There is an Oracle database schema (very small in data, but still about 10-15 tables). It contains a sort of configuration (routing tables).
There is an application that have to poll this schema from time to time. Notifications are not to be used.
If no data in the schema were updated, the application should use its current in-memory version.
If any table had any update, the application should reload all the tables into memory.
What would be the most effective way to check the whole schema for update since a given key point (time or transaction id)?
I am imagined Oracle keeps an transaction id per schema. Then there should be a way to query such an ID and keep it to compare with at next poll.
I've found this question, where such an pseudo-column exists on a row level:
How to find out when an Oracle table was updated the last time
I would think something similar exists on a schema level.
Can someone please point me in the right direction?
If you want to find, when a table was last modified like insert,update ,delete, then use the dictionary table dba_tab_modifications.
So, in Oracle database table rows are not in ordered untill and unless you don't have a column by which you will say order by <that_column>. If you wish to get the last updated row, just enable auditing for table and query (timestamp column of dba_audit_trail view) and forget all rest thing.
All DML is recorded in REDO logfile. DBMS_LOGMNR can be used to inspect the content of any REDO log file. You can find out from view dba_tab_modifications.
I'm not aware of any such functionality in Oracle. See below.
The best solution I can come up with is to create a trigger on each of your tables that updates a one-row table or context with the current date/time. Such triggers could be at the table-level (as opposed to row-level), so they wouldn't carry as much overhead as most triggers.
Incidentally, Oracle can't keep a transaction ID per schema, as one transaction could affect multiple schemas.
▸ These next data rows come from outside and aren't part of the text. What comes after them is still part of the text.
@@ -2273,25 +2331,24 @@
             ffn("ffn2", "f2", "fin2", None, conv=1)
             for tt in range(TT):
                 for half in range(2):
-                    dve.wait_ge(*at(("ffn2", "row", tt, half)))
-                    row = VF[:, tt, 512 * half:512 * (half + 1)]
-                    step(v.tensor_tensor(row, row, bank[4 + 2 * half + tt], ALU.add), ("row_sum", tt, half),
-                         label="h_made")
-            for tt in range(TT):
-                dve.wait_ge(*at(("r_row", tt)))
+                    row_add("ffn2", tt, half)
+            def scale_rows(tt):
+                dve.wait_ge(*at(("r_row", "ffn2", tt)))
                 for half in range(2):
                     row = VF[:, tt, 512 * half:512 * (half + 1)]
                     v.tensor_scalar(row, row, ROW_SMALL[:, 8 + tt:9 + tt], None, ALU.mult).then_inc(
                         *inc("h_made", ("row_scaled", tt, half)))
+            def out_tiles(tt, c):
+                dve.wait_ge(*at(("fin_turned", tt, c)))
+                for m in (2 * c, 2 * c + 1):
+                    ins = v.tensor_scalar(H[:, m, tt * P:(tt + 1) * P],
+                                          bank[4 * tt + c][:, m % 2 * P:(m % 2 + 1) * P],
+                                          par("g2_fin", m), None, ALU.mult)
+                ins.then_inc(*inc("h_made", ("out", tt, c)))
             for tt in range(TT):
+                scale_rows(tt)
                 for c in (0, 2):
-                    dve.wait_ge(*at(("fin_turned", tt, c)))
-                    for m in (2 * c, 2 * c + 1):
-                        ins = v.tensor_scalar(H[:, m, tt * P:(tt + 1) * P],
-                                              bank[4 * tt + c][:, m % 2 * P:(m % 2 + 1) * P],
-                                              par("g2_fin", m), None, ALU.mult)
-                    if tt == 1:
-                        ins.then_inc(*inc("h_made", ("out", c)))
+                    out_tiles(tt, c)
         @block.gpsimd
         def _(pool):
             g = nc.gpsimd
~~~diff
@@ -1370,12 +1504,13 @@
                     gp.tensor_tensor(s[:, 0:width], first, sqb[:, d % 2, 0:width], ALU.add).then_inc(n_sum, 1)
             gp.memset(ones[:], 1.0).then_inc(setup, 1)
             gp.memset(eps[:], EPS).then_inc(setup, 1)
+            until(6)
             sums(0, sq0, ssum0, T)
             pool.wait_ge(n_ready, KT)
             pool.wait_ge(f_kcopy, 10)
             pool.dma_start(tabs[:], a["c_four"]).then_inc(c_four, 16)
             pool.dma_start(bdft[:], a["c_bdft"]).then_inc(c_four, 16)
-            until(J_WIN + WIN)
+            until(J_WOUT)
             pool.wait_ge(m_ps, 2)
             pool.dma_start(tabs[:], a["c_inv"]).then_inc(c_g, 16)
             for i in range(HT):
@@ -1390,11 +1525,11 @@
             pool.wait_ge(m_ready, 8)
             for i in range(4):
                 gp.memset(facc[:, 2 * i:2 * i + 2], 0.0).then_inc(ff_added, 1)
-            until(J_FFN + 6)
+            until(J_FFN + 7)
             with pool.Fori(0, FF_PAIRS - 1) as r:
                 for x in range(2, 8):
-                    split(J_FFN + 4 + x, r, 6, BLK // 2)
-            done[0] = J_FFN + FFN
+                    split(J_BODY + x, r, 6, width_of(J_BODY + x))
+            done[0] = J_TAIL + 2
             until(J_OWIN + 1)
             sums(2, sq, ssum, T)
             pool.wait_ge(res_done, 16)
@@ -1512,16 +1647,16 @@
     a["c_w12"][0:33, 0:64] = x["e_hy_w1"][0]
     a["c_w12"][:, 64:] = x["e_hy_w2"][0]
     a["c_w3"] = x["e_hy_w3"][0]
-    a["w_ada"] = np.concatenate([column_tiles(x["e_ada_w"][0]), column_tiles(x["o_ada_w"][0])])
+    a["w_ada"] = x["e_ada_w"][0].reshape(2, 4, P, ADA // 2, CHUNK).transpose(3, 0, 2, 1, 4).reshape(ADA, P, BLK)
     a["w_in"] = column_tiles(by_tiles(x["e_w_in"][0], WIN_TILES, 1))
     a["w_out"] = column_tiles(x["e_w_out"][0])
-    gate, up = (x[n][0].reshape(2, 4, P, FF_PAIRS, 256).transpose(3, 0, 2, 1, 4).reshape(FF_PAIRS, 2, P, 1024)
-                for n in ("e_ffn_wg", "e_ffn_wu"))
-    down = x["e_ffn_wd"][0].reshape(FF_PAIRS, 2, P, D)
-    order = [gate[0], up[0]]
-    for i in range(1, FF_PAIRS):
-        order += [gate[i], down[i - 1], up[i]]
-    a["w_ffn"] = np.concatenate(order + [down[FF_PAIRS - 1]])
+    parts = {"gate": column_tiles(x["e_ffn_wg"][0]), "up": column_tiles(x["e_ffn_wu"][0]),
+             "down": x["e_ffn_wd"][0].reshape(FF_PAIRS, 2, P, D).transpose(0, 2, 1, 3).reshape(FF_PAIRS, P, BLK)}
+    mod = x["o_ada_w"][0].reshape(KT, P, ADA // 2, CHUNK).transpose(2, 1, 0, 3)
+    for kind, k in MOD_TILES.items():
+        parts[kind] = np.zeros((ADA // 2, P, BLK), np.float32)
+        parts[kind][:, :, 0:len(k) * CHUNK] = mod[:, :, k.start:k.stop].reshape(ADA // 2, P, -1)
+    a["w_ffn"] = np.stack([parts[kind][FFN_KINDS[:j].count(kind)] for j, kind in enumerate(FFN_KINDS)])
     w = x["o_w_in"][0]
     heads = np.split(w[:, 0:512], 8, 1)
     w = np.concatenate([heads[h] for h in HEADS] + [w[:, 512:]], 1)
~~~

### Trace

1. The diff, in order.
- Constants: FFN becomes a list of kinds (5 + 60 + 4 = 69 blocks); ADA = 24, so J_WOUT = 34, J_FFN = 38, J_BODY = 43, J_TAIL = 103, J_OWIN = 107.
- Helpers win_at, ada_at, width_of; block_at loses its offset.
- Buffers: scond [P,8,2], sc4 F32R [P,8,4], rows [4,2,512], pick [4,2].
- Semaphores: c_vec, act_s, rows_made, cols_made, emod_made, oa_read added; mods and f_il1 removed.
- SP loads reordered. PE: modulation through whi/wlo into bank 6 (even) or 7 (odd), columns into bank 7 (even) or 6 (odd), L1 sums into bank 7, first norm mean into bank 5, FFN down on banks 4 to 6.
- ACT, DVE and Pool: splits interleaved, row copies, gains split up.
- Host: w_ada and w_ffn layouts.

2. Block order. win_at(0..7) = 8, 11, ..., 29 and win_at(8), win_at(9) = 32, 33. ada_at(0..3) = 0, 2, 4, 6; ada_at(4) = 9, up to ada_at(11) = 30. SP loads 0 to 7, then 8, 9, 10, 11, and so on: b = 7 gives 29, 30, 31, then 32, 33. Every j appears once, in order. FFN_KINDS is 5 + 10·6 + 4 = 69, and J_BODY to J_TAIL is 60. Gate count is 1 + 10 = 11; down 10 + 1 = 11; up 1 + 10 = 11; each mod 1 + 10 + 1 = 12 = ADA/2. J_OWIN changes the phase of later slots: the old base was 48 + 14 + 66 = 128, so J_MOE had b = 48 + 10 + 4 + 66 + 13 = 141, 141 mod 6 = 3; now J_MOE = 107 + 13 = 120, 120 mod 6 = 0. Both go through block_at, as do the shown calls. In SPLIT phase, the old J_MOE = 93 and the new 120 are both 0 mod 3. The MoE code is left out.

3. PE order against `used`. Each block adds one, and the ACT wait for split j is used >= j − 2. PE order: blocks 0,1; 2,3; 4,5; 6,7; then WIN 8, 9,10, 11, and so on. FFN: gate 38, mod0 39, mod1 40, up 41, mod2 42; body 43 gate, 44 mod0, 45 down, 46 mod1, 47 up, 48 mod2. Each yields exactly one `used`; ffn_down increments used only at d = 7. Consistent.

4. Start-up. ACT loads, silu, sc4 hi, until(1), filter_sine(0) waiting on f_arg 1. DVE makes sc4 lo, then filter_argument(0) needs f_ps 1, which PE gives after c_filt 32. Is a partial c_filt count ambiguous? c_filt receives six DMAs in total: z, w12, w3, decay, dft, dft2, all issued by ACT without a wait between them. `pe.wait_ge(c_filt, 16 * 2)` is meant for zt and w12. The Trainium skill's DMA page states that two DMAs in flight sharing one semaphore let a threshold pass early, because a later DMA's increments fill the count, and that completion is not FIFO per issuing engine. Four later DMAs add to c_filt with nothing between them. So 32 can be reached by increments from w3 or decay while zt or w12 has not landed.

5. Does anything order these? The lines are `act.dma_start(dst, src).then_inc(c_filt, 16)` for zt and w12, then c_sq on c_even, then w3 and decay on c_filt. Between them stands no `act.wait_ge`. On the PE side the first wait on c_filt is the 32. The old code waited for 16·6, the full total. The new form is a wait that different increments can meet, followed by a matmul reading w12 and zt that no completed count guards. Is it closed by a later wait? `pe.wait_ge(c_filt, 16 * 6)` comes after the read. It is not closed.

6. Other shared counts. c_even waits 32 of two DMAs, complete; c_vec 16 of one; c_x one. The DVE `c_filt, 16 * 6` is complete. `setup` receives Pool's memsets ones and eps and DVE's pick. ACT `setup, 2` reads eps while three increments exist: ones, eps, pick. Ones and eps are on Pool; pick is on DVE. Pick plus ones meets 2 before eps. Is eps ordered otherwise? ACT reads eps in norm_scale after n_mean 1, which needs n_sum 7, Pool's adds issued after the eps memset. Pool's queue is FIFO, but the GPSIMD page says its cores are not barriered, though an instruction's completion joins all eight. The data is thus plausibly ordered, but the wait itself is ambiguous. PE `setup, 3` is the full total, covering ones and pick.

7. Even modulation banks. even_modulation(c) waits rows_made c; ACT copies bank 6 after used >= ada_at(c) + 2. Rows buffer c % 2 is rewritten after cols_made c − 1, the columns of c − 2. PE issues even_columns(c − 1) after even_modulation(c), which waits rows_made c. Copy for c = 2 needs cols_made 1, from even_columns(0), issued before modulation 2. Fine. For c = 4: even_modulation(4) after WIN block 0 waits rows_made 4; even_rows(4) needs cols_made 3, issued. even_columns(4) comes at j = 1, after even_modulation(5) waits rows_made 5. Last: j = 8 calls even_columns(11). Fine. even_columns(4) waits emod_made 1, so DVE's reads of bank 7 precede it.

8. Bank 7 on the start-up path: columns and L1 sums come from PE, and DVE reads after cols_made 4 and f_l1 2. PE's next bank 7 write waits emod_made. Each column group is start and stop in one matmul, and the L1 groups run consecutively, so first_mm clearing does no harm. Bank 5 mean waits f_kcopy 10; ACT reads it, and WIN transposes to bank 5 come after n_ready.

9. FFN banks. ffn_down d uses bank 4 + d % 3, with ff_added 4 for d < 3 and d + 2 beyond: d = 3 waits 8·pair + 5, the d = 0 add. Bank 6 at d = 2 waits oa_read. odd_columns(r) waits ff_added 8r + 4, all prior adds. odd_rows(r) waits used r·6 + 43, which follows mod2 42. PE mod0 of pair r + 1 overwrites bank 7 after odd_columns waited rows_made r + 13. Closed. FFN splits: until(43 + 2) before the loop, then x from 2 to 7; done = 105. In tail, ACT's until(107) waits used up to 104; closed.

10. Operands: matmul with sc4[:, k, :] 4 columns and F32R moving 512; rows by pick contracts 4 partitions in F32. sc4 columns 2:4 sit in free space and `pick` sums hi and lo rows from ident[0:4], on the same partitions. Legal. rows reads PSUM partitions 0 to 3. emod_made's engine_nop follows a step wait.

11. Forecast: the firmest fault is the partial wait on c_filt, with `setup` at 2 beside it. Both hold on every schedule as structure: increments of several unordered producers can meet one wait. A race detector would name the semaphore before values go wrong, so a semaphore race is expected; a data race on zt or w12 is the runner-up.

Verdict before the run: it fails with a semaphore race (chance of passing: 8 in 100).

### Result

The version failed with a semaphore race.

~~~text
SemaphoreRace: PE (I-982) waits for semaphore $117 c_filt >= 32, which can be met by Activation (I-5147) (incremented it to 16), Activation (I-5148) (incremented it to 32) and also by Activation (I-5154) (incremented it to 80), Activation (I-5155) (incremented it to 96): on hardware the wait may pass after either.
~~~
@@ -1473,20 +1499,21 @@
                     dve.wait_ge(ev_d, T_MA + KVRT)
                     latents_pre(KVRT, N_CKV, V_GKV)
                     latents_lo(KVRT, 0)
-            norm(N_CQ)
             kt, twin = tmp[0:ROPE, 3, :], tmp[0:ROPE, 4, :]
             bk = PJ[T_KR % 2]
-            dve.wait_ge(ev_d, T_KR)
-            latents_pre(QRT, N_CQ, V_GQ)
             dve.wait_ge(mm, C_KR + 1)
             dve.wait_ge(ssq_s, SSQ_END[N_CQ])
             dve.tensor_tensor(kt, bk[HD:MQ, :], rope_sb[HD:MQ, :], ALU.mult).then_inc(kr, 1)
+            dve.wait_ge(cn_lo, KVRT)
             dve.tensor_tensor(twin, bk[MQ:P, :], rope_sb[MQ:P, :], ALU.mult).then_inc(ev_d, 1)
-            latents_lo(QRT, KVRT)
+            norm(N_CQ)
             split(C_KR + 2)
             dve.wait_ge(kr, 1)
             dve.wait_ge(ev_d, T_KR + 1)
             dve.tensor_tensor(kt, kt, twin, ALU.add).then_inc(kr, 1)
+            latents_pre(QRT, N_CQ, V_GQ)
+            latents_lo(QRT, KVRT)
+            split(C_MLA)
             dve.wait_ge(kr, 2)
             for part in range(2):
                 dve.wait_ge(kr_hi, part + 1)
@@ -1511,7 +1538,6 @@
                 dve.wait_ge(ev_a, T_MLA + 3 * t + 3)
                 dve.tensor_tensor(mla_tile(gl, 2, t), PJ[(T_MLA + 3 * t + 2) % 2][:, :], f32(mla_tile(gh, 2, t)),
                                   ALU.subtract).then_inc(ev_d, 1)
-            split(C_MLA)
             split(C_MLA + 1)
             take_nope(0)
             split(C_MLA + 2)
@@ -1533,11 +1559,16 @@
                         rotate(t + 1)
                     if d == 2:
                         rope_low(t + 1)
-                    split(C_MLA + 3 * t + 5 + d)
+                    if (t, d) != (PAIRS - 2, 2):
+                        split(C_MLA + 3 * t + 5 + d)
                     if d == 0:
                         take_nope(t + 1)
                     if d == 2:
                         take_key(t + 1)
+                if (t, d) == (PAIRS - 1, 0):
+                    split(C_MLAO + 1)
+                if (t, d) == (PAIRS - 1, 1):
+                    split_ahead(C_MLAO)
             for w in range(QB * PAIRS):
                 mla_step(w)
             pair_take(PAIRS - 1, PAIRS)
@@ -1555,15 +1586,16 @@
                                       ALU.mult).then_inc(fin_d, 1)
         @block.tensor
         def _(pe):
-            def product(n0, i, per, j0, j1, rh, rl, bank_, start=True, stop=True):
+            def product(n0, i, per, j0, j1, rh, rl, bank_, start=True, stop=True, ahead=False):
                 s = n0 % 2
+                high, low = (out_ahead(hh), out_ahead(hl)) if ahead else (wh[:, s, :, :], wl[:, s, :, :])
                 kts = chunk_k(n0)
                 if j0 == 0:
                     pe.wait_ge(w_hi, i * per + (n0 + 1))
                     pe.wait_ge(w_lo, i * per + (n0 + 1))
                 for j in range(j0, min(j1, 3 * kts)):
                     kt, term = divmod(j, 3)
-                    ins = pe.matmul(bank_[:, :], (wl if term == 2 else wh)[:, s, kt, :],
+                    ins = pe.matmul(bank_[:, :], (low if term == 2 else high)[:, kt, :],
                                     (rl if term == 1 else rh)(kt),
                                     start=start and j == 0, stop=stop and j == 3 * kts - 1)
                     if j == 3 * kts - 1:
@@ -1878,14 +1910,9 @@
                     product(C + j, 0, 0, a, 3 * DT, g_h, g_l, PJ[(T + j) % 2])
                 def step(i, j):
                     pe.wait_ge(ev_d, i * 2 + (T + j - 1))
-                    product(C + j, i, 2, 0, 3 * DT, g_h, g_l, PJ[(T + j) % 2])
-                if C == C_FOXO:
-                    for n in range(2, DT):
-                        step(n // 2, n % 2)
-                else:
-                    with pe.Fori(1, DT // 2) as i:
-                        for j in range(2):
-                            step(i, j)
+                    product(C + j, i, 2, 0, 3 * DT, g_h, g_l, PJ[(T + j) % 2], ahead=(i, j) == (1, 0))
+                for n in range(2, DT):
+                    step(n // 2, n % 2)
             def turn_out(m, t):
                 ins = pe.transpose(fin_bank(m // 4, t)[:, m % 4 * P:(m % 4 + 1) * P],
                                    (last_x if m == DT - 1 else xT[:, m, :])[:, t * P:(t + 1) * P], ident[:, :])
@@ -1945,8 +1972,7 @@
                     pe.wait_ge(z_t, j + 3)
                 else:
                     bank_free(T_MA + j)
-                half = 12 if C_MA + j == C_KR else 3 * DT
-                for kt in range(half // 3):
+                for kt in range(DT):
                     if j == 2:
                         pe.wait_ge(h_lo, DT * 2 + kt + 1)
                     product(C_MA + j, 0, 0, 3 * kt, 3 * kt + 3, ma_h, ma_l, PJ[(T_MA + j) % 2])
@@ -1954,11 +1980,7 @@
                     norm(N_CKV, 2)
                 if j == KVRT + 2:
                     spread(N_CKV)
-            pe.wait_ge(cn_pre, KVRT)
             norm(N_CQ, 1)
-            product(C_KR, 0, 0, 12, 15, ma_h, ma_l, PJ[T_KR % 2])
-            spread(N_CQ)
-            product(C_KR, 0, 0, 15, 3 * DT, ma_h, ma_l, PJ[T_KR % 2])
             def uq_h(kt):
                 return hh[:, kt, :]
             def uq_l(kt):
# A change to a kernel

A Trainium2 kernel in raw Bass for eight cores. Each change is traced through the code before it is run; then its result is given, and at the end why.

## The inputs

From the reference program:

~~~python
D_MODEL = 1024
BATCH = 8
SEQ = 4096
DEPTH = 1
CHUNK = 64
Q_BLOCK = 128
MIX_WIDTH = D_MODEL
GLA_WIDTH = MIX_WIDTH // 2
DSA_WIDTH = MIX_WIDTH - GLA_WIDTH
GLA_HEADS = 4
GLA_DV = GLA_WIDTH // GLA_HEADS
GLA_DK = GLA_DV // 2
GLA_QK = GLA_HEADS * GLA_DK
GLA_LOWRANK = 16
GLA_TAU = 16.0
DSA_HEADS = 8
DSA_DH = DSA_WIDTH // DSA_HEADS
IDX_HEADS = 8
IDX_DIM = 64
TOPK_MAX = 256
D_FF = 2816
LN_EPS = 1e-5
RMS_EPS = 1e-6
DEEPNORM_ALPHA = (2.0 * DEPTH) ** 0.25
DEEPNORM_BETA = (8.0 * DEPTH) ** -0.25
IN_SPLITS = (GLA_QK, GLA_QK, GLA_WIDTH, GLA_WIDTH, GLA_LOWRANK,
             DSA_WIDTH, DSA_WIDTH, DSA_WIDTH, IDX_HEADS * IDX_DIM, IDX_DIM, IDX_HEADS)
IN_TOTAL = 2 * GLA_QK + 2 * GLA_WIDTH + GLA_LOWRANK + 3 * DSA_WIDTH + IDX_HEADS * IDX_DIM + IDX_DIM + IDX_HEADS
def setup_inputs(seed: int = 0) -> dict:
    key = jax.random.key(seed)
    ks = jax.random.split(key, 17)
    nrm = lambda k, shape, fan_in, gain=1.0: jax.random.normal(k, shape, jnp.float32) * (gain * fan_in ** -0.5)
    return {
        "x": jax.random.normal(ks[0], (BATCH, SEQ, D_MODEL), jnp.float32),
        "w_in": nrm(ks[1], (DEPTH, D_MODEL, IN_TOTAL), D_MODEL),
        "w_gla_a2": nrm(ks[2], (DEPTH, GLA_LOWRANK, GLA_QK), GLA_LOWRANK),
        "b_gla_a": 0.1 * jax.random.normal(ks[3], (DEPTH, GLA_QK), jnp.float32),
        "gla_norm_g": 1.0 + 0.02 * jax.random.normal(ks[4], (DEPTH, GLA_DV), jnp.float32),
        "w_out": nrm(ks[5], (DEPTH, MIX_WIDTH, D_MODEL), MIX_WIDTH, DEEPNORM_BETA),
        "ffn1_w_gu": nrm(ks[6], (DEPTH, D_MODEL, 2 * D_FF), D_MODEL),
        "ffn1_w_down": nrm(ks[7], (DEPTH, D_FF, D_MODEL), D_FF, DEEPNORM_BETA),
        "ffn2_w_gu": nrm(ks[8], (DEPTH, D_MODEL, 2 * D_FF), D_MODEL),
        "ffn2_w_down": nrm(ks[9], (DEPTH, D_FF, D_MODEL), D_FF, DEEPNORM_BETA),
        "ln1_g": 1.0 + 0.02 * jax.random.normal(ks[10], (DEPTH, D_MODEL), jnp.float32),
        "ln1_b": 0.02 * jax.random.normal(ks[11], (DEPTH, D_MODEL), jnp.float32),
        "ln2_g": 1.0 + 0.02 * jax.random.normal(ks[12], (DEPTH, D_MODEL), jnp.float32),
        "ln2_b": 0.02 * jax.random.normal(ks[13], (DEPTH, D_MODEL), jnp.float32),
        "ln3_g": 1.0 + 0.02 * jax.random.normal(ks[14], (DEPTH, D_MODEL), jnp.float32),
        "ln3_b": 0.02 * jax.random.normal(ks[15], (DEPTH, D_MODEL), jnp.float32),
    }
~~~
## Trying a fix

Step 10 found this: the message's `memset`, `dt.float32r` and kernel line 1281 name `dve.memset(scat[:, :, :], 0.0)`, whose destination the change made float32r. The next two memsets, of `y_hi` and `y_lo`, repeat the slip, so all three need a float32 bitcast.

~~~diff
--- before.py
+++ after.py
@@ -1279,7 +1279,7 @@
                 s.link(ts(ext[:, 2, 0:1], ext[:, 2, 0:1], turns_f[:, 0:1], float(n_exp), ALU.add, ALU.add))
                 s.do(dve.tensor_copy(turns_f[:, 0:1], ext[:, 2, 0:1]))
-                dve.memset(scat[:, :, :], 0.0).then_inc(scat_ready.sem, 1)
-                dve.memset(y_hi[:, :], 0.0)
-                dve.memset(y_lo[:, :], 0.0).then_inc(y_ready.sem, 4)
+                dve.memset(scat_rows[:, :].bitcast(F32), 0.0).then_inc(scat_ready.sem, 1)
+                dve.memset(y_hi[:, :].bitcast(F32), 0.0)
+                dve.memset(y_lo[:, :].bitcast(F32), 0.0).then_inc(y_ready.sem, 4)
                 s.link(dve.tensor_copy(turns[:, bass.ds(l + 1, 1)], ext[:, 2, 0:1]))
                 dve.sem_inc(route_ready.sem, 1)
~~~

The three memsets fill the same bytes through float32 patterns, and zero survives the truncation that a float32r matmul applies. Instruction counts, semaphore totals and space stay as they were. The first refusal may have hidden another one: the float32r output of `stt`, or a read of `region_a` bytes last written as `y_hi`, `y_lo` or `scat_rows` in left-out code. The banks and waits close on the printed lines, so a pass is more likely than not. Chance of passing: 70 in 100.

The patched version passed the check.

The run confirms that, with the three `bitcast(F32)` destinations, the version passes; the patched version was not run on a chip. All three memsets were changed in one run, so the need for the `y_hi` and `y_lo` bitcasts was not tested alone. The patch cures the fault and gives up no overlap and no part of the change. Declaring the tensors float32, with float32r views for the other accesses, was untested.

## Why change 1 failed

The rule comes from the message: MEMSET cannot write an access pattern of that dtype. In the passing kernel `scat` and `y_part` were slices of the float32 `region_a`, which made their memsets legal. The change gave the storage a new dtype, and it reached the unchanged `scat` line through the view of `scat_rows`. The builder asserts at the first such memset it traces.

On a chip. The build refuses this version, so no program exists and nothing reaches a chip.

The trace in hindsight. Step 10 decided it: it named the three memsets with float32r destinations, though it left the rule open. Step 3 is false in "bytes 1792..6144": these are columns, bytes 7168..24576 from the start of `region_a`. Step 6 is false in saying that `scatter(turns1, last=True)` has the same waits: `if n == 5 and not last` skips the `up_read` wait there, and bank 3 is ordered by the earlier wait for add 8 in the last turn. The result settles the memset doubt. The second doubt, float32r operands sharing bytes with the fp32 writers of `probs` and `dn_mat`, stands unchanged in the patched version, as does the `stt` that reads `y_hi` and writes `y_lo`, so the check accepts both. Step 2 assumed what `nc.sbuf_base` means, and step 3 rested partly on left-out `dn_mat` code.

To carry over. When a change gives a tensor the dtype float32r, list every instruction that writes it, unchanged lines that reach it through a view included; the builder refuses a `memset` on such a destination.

It might be possible to use V$ views to track a transaction back to the objects it affected, but it wouldn't be easy and it would almost certainly perform poorer than the trigger scheme.
It turns out, if you have 10g, you can use Oracle's flashback functionality to get this information. However, you'd need to enable flashback (which carries some overhead of it's own) and the query is ridiculously slow (presumably because it's not really intended for this use):
select max(commit_timestamp)
from FLASHBACK_TRANSACTION_QUERY
where table_owner = 'YOUR_SCHEMA'
and operation in ('INSERT','UPDATE','DELETE','MERGE')
In order to avoid locking issues in the "last updated" table, you'd probably want to put that update into a procedure that uses an autonomous transaction, such as:
create or replace procedure log_last_update as
pragma autonomous_transaction;
begin
update last_update set update_date = greatest(sysdate,update_date);
commit;
end log_last_update;
This will cause your application to serialize to some degree: each statement that needs to call this procedure will need to wait until the previous one finishes. The "last updated" table may also get out of sync, because the update on it will persist even if the update that activated the trigger is rolled back. Finally, if you have a particularly long transaction, the application could pick up the new date/time before the transaction is completed, defeating the purpose. The more I think about this, the more it seems like a bad idea.
The better solution to avoid these issues is just to insert a row from the triggers. This would not lock the table, so there wouldn't be any serialization and the inserts wouldn't need to be made asynchronously, so they could be rolled back along with the actual data (and wouldn't be visible to your application until the data is visible as well). The application would get the max, which should be very fast if the table is indexed (in fact, this table would be an ideal candidate for an index-organized table). The only downside is that you'd want a job that runs periodically to clean out old values, so it didn't grow too large.